Retype, word for word, every line of the records below starting at the one that contains "behind; not run." and ending at the one that contains "The real flaw"; include both of those lines and nothing more.

## Items from a data source
=== Section Start ===

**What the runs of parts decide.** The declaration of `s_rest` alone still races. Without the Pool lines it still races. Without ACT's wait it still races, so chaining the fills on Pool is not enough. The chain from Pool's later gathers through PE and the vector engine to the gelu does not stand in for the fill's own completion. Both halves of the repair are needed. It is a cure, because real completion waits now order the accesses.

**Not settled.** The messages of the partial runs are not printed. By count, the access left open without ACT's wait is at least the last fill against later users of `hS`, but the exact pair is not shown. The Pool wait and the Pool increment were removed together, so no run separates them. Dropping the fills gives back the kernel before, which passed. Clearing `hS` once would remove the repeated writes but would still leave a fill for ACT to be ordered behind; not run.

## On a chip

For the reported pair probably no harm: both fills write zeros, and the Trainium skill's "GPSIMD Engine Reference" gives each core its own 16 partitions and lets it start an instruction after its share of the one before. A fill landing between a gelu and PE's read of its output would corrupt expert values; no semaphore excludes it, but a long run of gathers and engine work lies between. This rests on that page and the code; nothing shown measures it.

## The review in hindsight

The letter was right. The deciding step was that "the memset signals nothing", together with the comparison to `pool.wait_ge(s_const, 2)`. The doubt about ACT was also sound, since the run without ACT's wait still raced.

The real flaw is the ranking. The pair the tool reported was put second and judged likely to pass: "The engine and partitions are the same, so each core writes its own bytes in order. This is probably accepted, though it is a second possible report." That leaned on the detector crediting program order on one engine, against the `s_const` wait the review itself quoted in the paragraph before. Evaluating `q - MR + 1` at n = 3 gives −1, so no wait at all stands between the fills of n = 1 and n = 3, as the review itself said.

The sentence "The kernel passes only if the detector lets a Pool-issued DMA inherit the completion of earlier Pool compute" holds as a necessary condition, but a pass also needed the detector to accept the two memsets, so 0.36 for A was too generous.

=== Section End ===

## Response to this exercise
**Not settled.** The messages of the partial runs are not printed. By count, the access left open without ACT's wait is at least the last fill against later users of `hS`, but the exact pair is not shown. The Pool wait and the Pool increment were removed together, so no run separates them. Dropping the fills gives back the kernel before, which passed. Clearing `hS` once would remove the repeated writes but would still leave a fill for ACT to be ordered behind; not run.

## On a chip

For the reported pair probably no harm: both fills write zeros, and the Trainium skill's "GPSIMD Engine Reference" gives each core its own 16 partitions and lets it start an instruction after its share of the one before. A fill landing between a gelu and PE's read of its output would corrupt expert values; no semaphore excludes it, but a long run of gathers and engine work lies between. This rests on that page and the code; nothing shown measures it.

## The review in hindsight

The letter was right. The deciding step was that "the memset signals nothing", together with the comparison to `pool.wait_ge(s_const, 2)`. The doubt about ACT was also sound, since the run without ACT's wait still raced.

The real flaw is the ranking. The pair the tool reported was put second and judged likely to pass: "The engine and partitions are the same, so each core writes its own bytes in order. This is probably accepted, though it is a second possible report." That leaned on the detector crediting program order on one engine, against the `s_const` wait the review itself quoted in the paragraph before. Evaluating `q - MR + 1` at n = 3 gives −1, so no wait at all stands between the fills of n = 1 and n = 3, as the review itself said.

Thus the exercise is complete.